Bell, C. J., Jones, Cohen, Eagen, O'Brien and Roberts, JJ. Opinion by Mr. Justice Cohen. Mr. Justice Musmanno took no part in the consideration or decision of this case.
This action of trespass was commenced in the Court of Common Pleas of Delaware County by appellee, Brunswick Corporation, against ten defendants. A compulsory non-suit was entered as to six of the seven individual defendants, and a directed verdict was entered in favor of two of the three corporate defendants. The jury returned a verdict against appellants, Key Enterprises and Benjamin J. Levin, in the amount of $19,596.64. Appellants filed motions for a new trial, which motions were denied. This appeal followed.
The following facts appear of record: On December 22, 1961, appellee, a vendor of laboratory equipment, entered into a deferred payment sale agreement with Community Laboratories, Inc., to sell laboratory equipment for $13,128.21. The sum of $1,049.97 was paid pursuant to that agreement, but no additional payments were made to appellee by Community.
On March 1, 1962, Community leased a store from appellant, Key Enterprises. The lease was for a term of three years and provided for the payment of rent at monthly intervals. Appellant Benjamin Levin, an officer and minority stockholder of Community (lessee) was also president of the corporate landlord.

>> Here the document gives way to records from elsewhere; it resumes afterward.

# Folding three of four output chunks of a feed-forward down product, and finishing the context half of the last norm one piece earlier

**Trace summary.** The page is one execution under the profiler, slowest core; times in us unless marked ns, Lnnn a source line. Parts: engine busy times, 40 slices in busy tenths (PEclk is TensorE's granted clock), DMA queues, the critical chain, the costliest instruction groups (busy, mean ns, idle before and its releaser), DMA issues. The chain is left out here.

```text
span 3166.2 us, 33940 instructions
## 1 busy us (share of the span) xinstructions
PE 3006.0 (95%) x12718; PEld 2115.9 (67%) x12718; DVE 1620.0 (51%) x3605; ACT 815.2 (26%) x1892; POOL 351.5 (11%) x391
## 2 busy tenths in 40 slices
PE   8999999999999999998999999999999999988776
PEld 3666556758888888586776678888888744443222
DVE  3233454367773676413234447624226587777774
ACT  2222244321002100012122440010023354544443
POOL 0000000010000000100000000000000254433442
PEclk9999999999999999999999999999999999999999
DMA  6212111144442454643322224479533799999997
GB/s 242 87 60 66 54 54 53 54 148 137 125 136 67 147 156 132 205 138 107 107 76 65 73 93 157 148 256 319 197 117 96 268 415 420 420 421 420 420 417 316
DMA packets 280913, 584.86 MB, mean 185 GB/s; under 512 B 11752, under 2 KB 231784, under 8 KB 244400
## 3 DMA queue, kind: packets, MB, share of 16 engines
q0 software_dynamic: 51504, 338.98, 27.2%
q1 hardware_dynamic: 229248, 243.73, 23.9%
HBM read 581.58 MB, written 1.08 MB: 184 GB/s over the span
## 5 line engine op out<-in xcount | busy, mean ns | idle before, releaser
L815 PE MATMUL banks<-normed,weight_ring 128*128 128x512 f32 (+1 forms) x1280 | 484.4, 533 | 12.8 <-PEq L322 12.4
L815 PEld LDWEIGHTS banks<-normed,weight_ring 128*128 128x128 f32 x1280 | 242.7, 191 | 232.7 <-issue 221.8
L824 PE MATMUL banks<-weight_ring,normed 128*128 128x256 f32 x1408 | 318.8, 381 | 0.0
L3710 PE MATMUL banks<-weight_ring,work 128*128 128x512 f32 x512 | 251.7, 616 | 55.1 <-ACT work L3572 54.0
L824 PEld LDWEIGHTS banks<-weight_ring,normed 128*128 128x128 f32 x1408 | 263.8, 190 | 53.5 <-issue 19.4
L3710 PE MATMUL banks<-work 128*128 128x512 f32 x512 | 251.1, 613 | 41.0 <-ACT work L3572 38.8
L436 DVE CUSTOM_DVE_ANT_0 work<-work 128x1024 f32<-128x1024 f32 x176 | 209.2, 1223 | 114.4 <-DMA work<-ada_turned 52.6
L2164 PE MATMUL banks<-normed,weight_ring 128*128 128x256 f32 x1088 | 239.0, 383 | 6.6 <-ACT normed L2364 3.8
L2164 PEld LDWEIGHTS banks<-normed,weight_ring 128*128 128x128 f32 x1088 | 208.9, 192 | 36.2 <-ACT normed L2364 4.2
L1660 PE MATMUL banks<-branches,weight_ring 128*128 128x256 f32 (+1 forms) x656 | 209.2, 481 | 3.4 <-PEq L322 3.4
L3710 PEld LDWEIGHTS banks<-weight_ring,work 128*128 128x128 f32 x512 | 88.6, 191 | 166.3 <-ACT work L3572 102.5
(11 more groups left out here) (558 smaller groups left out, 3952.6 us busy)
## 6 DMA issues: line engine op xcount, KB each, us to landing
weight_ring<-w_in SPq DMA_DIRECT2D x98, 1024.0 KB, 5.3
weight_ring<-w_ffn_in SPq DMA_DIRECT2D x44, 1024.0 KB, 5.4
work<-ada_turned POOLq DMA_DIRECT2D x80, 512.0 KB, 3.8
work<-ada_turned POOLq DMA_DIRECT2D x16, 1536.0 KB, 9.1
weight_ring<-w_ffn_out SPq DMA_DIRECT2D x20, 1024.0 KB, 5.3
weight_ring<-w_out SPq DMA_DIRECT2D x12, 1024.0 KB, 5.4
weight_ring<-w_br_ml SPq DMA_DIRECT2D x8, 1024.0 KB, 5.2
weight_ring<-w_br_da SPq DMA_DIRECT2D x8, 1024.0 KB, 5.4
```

On September 14, 1962, in furtherance of a distraint warrant obtained by the landlord, a constable levied upon the goods on the laboratory premises posting a notice of sale. Among the goods distrained upon
by the landlord was the equipment delivered by appellee to Community. Since there were no other bidders at the constable's sale on September 25, 1962, Key Realty Co., a subsidiary of Key Enterprises, obtained the equipment. The sum of $1,445 was paid to the constable by check of Key Realty Co. signed by Benjamin Levin, representing payment for the equipment distrained upon. After payment of the constable's costs, the proceeds were paid over to Key Enterprises. The property still remains upon the premises of the landlord.
The jury found that this action on the part of the landlord constituted an illegal distraint under § 313 of The Landlord and Tenant Act of 1951 (Act of April 6, 1951, P. L. 69, § 313, 68 P.S. § 250.313) because no rent was due at the time that the landlord distrained upon the property. The jury based its verdict on testimony which indicated that Benjamin Levin, acting in his capacity as principal officer of the corporate landlord, orally agreed to postpone the payment of rent until Community became a going concern and since that event never occurred no rent was due and owing.

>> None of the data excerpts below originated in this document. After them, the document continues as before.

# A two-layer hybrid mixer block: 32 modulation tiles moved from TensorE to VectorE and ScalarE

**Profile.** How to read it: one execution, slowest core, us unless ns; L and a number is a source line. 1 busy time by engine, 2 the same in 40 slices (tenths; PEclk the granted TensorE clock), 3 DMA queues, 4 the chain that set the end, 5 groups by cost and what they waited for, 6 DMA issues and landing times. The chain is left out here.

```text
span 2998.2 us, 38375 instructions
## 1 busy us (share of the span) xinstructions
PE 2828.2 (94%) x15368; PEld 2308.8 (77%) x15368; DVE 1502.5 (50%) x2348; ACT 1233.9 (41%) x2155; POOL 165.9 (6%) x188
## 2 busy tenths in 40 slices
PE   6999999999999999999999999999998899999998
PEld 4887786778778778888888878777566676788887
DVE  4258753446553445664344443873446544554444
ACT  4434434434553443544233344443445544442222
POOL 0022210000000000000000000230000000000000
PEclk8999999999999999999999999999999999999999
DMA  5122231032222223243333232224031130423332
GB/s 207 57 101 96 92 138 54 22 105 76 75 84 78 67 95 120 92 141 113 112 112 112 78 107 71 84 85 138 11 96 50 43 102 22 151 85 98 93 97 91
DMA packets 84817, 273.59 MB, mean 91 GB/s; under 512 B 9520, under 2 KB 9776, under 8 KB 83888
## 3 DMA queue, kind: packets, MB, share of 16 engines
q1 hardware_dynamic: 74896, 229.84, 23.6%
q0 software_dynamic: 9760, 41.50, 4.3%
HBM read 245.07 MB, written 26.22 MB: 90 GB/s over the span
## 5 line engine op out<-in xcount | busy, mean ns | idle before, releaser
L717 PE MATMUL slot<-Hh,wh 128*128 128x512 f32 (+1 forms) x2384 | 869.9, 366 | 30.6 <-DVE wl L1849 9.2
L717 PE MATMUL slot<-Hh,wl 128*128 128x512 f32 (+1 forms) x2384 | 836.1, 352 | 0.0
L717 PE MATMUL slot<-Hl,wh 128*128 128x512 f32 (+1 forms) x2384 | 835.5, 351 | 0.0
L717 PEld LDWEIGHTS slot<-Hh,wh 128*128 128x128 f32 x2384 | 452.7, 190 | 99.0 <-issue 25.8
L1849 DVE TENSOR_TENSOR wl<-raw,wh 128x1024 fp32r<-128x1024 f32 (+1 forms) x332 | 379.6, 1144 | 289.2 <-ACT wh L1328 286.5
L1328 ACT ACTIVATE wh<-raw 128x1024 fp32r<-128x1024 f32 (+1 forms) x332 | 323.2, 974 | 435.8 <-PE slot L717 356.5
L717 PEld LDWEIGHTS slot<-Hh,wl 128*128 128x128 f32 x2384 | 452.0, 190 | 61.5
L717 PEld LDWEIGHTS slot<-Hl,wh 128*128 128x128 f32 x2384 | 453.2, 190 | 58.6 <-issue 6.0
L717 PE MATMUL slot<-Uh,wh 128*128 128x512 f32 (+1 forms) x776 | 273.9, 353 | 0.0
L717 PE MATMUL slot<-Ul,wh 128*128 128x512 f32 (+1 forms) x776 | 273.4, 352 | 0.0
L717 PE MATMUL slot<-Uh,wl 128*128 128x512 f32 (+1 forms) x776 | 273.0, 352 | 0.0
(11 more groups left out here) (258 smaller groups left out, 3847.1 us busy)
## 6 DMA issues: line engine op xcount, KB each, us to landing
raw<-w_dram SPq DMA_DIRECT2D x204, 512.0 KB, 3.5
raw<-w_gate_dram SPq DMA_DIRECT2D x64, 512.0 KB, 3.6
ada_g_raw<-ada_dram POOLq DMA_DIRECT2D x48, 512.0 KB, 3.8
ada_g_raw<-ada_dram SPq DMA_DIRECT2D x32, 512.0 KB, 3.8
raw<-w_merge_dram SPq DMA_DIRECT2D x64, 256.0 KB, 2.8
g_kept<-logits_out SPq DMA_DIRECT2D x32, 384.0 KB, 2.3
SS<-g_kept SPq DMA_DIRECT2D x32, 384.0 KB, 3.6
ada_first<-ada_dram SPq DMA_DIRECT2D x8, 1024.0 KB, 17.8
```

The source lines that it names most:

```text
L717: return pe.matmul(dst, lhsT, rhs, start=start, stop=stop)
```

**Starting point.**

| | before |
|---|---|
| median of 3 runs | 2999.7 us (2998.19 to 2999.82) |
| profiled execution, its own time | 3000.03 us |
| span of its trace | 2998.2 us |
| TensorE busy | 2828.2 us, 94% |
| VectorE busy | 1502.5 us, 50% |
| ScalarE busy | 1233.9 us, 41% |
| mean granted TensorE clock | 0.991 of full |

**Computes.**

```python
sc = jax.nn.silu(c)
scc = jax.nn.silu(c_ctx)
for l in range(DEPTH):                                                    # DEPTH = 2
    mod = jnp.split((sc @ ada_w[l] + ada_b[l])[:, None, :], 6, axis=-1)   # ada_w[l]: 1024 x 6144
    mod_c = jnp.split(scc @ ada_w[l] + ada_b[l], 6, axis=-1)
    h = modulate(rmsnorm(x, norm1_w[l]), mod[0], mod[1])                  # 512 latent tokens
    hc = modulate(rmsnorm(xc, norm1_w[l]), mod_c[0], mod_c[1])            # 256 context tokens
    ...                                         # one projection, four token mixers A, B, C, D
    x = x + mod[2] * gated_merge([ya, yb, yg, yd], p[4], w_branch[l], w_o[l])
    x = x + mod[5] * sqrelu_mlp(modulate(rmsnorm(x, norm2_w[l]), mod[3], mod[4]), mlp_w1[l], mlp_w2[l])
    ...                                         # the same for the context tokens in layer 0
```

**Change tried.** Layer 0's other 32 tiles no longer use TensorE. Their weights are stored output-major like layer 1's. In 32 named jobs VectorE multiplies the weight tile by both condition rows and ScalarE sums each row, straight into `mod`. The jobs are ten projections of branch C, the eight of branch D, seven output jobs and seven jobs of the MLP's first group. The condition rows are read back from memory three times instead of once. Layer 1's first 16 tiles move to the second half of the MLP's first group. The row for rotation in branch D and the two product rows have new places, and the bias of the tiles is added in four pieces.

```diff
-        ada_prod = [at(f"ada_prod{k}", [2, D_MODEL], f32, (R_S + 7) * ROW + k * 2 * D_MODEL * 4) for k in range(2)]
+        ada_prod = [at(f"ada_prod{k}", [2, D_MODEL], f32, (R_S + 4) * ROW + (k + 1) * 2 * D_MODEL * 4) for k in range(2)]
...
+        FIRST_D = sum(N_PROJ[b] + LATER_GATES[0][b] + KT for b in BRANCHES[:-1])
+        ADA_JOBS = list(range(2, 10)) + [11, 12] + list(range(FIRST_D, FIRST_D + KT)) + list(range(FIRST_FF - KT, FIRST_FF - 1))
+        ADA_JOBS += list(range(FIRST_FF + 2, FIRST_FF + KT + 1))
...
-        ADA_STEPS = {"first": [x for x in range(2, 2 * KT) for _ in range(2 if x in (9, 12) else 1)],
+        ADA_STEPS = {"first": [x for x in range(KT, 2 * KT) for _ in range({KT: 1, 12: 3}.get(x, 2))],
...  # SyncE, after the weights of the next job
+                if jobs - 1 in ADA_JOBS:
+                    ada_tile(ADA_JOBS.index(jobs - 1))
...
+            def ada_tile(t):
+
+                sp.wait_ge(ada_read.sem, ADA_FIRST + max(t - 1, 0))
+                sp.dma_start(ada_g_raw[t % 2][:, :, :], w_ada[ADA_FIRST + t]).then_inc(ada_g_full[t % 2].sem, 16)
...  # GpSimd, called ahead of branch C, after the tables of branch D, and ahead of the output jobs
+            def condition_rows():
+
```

Appellants contend that the testimony concerning the existence of an oral agreement to postpone the payment of rent until Community became a going concern was erroneously admitted by the court below since (1) this testimony was taken by depositions and counsel for appellants was not notified of the taking of the depositions, and (2) the contents of the depositions violated the ...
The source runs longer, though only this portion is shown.